Saya pernah menulis panduan blogging tentang penerus MUDOL untuk portal Korea. Mungkin investor muda sudah berhenti memperhatikan dan menganggap MUDOL gagal, namun hingga saat ini, masih ada lebih dari 350 orang yang menggunakan kode undangan saya untuk mendaftarkan bursa terpusat luar negeri (CEX) pertama mereka, dan orang-orang tersebut berusia di atas 40 tahun.

Banyak proyek game yang masih memandang Korea Selatan sebagai pasar yang menarik, dan bukan tanpa alasan. Persaingan di sini sangat ketat, MMORPG (massively multiplayer online role-playing game) memiliki ARPPU (Average Revenue Per Paying User) yang tinggi, kualitas game yang sangat baik, dan merupakan pasar game terbesar keempat di dunia. Namun, beberapa klaim mengenai potensinya terlalu dilebih-lebihkan. Saya telah berbicara dengan banyak pemain, dan meskipun mereka mungkin skeptis terhadap game blockchain, mereka jarang membenci kata kunci “blockchain.” Kekhawatiran mereka adalah keserakahan penerbit game dan potensi pemain biasa menderita ketika harga token jatuh.

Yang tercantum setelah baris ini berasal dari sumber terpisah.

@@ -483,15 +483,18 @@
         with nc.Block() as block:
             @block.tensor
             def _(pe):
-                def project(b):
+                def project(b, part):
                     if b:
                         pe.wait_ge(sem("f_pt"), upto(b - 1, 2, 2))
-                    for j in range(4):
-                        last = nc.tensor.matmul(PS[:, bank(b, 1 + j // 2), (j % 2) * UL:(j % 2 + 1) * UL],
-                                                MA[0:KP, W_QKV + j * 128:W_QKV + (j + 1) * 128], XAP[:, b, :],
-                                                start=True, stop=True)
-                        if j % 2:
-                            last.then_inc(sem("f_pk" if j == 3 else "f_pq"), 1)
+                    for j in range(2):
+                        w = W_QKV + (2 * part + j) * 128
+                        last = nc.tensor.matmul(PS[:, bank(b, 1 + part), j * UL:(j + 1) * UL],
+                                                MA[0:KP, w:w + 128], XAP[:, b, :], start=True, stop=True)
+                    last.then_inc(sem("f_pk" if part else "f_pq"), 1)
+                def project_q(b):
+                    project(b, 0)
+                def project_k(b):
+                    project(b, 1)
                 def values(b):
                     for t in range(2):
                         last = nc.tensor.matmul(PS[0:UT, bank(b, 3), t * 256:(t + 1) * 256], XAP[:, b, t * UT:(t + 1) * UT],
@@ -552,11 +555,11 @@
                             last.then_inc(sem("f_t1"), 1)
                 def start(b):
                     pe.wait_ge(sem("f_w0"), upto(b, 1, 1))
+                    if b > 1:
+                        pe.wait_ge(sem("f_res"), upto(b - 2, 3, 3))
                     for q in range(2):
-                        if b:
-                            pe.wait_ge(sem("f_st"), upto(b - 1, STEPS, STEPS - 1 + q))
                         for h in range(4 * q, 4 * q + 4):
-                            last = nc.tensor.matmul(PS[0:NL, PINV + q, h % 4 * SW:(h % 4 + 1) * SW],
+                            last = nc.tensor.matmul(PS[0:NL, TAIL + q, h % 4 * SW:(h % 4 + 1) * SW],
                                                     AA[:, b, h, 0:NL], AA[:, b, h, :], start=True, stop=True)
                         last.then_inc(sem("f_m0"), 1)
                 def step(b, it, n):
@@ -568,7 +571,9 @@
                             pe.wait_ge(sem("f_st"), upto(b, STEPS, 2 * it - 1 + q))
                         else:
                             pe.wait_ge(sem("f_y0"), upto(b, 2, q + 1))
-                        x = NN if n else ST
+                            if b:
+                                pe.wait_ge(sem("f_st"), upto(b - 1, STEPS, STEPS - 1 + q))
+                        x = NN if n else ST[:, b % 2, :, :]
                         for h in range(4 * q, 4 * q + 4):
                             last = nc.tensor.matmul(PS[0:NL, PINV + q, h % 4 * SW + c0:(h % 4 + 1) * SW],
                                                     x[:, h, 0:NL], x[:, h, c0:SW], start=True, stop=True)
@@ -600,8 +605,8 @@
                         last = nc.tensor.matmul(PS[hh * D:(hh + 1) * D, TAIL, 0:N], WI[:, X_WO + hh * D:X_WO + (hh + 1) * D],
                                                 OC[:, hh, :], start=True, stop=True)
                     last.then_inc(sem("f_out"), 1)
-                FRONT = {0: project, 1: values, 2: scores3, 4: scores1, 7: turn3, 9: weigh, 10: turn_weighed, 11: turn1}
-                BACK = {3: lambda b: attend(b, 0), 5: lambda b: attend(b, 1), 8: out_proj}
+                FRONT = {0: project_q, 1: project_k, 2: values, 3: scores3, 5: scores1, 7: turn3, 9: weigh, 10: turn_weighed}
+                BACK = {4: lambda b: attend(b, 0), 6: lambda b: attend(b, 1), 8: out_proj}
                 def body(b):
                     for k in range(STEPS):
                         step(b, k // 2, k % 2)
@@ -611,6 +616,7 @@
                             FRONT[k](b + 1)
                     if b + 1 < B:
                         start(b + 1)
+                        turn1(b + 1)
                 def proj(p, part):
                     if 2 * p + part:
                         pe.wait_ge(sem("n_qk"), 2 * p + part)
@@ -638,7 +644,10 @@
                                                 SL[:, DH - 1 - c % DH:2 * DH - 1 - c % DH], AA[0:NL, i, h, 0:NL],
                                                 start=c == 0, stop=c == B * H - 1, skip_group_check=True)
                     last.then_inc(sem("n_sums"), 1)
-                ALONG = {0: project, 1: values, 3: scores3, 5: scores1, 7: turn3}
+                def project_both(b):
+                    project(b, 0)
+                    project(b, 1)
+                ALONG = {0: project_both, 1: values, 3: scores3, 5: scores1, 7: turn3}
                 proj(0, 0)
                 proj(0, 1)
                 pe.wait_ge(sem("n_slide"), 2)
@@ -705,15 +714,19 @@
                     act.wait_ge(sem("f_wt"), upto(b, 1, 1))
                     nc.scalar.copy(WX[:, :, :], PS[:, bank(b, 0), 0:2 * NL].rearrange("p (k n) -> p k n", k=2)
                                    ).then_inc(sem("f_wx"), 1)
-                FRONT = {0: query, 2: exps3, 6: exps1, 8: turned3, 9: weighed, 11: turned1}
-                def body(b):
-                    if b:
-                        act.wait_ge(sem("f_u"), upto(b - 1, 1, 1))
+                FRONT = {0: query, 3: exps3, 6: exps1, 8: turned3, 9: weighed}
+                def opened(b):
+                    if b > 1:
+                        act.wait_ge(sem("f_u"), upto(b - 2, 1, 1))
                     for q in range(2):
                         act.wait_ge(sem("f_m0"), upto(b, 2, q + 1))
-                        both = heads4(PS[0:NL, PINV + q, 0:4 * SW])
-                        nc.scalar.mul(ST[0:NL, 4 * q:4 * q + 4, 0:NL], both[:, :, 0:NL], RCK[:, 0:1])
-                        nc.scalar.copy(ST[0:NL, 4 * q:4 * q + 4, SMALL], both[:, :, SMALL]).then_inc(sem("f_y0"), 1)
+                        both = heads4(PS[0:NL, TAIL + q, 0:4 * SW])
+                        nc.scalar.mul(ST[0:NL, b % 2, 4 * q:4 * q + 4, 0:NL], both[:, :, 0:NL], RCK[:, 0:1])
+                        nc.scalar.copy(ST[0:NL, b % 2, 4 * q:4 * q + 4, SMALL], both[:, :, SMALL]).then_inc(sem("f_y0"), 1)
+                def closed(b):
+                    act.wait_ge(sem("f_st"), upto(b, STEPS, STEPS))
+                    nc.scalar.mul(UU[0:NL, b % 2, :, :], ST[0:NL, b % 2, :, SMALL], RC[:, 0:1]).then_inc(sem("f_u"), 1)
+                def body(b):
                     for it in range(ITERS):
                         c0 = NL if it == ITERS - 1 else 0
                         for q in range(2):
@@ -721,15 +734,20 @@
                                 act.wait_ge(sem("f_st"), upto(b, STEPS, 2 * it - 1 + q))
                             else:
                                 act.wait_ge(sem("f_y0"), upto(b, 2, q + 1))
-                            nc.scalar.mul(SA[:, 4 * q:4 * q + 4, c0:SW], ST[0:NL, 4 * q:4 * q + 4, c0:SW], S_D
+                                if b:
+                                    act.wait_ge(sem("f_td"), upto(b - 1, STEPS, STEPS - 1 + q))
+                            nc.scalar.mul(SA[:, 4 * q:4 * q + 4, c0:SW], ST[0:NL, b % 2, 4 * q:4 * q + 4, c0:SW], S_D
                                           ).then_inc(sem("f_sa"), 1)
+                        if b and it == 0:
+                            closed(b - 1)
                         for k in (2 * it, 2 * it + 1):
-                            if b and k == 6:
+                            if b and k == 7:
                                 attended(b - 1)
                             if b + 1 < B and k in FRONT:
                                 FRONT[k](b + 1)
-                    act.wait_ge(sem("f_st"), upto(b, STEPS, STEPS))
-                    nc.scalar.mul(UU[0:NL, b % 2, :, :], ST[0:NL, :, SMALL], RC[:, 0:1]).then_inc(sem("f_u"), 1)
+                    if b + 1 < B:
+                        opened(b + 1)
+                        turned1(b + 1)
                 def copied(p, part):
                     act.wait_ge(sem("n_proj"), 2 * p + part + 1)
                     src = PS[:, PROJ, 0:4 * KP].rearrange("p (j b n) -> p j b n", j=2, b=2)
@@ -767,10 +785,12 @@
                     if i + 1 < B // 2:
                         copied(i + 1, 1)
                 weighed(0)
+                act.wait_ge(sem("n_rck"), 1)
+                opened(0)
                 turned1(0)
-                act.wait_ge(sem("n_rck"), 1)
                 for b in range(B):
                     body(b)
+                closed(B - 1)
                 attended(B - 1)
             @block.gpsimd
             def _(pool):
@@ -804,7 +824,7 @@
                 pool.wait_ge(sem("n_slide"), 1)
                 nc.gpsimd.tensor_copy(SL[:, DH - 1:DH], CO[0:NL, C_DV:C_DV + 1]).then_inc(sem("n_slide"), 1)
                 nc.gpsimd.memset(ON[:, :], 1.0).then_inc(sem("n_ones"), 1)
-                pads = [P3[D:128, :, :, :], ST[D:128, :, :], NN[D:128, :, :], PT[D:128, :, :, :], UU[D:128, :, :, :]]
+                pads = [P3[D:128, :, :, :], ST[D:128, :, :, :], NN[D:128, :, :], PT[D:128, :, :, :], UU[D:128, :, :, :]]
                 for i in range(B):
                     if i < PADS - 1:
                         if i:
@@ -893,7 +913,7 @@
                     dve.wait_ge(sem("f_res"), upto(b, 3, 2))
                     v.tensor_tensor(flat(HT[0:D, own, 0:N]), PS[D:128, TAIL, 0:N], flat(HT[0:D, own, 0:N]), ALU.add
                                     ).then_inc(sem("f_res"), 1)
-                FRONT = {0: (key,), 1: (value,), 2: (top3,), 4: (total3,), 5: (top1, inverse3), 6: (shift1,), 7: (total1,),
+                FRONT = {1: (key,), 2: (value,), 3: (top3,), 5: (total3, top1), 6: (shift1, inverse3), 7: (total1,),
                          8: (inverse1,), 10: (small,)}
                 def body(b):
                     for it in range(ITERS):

Para gamer tampaknya tidak menentang dukungan resmi untuk RMT (Transaksi Uang Riil), yang saat ini merupakan wilayah abu-abu legal, atau bisa jadi merupakan model bagi hasil murni. Namun, hal ini mungkin memerlukan penyerahan kendali atas "token" atau menunggu pemerintah Korea mengklarifikasi peraturan mengenai monetisasi dalam game.